N'écris pas en rouge, laisse ça aux censeurs. Ce n'est pas mon cas. Lorsque je t'ai écrit j'avais oublié ce merveilleux Pensec, le coureur du tour de France, qui avait mis un préservatif sur la coëffe d'une bigoudaine. C'est cette France profonde que j'aime, généreuse, spontanée, insouciante; les coups de gueule de Kersauzon, les terribles frères corsaires dont j'ai perdu le nom, mais qui se reconnaîtront, tous ces paysages, ces calvaires, ces chapelles, ce granit où suinte le souffle des prières de survie, ces crânes si gentils, cette générosité qui n'a jamais été récompensée par notre histoire de France, que par l'ingratitude, oui je vous aime Compagnons de l'île de Saint, Locronant la martyre, et vous tous enfants de la mer, filles jolies, paysages découpés, landes sauvages... Vous tous que je retrouve avec nostalgie, comme le bruit de la vague, écho du coquillage, la vague des nuages, les nuages d'amitié.

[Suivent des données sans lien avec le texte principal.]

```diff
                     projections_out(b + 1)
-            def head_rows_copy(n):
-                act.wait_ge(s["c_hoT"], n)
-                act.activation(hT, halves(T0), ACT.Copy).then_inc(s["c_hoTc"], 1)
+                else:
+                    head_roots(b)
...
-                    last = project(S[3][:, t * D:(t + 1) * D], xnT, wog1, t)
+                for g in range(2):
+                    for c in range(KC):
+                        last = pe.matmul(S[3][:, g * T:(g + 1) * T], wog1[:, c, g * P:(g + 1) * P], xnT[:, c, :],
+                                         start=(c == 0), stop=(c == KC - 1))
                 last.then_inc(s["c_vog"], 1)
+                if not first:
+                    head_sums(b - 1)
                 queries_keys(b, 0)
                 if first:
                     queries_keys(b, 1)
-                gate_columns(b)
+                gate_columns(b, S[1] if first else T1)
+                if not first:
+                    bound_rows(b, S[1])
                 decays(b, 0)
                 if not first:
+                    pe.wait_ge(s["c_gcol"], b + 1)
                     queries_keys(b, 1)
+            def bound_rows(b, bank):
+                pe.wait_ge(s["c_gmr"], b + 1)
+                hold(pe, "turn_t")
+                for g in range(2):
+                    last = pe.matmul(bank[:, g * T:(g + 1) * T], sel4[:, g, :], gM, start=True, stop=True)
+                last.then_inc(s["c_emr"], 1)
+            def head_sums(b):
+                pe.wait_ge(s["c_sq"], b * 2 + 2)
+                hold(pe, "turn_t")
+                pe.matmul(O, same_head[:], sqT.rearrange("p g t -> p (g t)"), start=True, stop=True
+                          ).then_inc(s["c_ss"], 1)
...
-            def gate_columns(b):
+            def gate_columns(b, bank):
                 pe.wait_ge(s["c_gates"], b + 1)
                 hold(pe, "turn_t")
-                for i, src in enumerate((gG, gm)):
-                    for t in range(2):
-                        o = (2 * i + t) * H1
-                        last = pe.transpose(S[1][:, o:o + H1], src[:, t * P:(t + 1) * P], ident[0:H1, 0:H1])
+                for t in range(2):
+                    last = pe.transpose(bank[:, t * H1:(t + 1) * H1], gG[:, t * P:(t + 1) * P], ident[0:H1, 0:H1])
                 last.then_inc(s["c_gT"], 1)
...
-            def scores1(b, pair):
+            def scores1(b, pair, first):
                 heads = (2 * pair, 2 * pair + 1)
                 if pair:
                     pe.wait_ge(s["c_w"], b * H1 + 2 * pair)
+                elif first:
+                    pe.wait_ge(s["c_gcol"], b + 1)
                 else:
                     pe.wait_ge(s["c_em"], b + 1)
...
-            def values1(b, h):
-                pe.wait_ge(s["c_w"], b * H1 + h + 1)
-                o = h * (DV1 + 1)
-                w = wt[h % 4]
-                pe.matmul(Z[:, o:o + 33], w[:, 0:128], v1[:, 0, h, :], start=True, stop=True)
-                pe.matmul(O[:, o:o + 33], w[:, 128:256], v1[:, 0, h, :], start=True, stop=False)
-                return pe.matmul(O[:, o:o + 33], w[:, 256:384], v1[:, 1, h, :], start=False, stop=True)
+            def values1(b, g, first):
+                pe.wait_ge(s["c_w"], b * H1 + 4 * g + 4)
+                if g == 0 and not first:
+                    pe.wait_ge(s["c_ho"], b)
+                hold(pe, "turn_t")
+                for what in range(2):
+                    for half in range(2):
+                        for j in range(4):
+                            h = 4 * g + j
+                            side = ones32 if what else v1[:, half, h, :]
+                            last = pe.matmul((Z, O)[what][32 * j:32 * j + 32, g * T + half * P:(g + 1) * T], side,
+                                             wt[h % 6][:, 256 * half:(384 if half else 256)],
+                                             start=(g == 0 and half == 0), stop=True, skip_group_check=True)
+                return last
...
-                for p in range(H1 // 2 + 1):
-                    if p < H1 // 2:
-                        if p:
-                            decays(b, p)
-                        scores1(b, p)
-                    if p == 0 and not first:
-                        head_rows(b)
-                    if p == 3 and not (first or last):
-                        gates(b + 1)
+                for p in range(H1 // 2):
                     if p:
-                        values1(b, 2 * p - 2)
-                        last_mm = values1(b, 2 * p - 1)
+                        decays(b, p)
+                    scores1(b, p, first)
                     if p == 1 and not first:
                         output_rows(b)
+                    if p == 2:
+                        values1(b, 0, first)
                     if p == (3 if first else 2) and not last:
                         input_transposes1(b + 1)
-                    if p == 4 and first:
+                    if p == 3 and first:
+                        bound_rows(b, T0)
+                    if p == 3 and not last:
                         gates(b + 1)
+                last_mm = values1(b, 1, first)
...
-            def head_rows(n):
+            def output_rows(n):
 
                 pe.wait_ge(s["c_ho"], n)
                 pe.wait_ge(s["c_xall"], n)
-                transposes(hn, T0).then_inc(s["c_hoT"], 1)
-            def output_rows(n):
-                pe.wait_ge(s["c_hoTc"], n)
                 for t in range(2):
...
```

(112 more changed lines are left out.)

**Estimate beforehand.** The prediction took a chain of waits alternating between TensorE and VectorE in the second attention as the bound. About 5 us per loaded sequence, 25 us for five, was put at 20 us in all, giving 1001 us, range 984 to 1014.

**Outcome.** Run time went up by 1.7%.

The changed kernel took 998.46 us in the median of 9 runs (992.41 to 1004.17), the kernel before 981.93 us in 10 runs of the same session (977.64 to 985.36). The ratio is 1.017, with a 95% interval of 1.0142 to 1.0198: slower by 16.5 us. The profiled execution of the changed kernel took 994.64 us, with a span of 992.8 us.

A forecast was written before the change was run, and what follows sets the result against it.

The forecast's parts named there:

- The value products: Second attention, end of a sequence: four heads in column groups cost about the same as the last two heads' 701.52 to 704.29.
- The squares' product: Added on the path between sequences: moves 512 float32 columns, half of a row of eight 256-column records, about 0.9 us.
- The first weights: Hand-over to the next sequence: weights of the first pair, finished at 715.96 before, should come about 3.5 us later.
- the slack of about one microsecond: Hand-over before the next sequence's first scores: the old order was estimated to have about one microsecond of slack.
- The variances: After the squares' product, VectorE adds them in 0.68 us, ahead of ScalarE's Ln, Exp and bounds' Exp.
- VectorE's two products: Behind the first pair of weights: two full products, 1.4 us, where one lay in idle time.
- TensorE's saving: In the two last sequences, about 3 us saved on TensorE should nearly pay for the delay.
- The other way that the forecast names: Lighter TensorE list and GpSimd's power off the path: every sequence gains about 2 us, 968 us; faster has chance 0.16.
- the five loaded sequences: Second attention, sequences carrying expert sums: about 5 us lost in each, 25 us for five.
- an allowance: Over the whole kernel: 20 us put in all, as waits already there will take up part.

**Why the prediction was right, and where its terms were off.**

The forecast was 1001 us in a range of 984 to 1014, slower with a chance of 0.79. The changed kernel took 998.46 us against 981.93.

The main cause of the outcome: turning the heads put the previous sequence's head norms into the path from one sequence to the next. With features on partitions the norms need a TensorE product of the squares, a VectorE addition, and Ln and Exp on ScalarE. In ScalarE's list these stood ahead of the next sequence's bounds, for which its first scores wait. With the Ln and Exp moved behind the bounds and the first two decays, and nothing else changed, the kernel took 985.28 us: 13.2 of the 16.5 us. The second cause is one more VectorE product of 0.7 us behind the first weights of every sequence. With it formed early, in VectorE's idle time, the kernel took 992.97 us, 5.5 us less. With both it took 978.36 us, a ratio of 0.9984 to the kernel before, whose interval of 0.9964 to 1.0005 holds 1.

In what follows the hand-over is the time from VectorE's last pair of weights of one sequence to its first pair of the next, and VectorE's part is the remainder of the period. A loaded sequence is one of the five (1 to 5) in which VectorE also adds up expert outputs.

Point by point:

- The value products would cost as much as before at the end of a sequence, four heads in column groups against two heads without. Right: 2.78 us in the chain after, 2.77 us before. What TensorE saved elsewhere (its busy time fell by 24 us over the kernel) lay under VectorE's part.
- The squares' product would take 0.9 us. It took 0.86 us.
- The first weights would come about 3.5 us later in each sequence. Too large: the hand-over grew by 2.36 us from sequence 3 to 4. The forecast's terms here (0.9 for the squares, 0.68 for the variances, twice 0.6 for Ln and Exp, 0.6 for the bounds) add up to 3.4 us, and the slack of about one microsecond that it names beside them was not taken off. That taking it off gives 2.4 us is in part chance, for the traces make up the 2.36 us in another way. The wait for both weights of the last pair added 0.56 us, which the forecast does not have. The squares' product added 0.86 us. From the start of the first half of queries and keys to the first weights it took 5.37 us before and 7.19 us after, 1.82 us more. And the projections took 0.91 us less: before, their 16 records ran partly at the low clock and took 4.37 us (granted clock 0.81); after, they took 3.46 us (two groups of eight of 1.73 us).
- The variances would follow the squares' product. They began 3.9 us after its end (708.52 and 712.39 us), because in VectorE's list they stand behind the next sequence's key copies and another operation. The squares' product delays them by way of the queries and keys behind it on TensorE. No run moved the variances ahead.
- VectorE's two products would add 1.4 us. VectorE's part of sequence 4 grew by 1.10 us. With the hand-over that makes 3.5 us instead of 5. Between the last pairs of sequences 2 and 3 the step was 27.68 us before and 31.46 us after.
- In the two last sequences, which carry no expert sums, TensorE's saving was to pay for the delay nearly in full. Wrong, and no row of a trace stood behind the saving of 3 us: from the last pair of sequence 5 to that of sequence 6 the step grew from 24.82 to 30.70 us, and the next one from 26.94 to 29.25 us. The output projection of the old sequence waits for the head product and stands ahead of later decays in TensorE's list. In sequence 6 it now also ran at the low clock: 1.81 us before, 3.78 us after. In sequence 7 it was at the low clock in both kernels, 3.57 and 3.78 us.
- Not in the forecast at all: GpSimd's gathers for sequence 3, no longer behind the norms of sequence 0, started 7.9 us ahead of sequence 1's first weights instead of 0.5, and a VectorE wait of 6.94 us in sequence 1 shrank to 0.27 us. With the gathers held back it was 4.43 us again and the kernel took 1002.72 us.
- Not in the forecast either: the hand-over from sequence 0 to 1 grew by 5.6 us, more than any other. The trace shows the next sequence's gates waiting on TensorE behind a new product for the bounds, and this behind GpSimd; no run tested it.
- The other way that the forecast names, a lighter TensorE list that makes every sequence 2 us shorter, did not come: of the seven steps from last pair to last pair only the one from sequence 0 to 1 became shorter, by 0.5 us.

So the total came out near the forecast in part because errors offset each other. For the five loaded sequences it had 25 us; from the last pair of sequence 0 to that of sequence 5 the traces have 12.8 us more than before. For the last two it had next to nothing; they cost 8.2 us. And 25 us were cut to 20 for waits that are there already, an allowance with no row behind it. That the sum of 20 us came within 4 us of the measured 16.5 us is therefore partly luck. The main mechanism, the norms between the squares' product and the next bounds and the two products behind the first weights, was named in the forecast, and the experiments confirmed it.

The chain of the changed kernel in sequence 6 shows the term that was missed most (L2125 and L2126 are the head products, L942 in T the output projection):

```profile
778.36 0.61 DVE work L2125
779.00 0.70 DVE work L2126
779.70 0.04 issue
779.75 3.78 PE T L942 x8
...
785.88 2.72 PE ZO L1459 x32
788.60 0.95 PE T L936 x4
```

A toi, petite fleur de Bretagne à qui j'adresse mon affection, mes langueurs, toi qui vis dans les légendes, regarde comme ta Bretagne est belle , tes enfants dignes et courageux, et fait encore rêver.

Venez, venez me découvrir, moi qui l'océan borde, dont les faisceaux, protègent, venez, venez à moi , écouter sur mes plages le vent de l'aventure, dans les yeux que de joyeux messages, venez goûter nos crêpes, nos fruits de mer, venez au peit matin prendre la mer avec nos enfants, venez à moi, je suis à vous, je suis "Bretagne"

A toi



Clin d'Oeil

Sais - tu que beaucoup de bretons sont devenus parisiens. Aujourd'hui tout est bouleversé et nous allons, comme les bretons d'alors et d'aujourd'hui , là où le travail nous appelle. Je ne suis pas non plus breton, ni de souche ni d'ailleurs. Lorsque j'ai découvert, senti ce pays, j'ai été conquis et je te souhaite de t'y rendre avec le passeport de l'aventure. 5 départements ce n'est pas rien, car je fais partie de ceux qui croient que la Bretagne est une et indivisible.
La Dordogne est aussi jolie, je connais Bergerac pour y avoir pratiqué le parachutisme, Sarlat où mon père était durant la guerre, et faisait partie d'un réseau de résistance, et d'autres villes bien agréables. La Dordogne, je crois , a accrû son essort avec les plantations de tabac. Avant c'était bien pauvre, mais les gens, comme en Bretagne du reste, étaient fiers et nobles face à l'adversité. Je crois que ces régions pauvres offrent une grandeur d'âme, où la dureté de vie n'avait d'égal que le désir de combattre pour ceux qu'on aime.  J'aime ses marchés multicolores, entre autre...mais je te laisse le soin de promouvoir cette région où tu vis.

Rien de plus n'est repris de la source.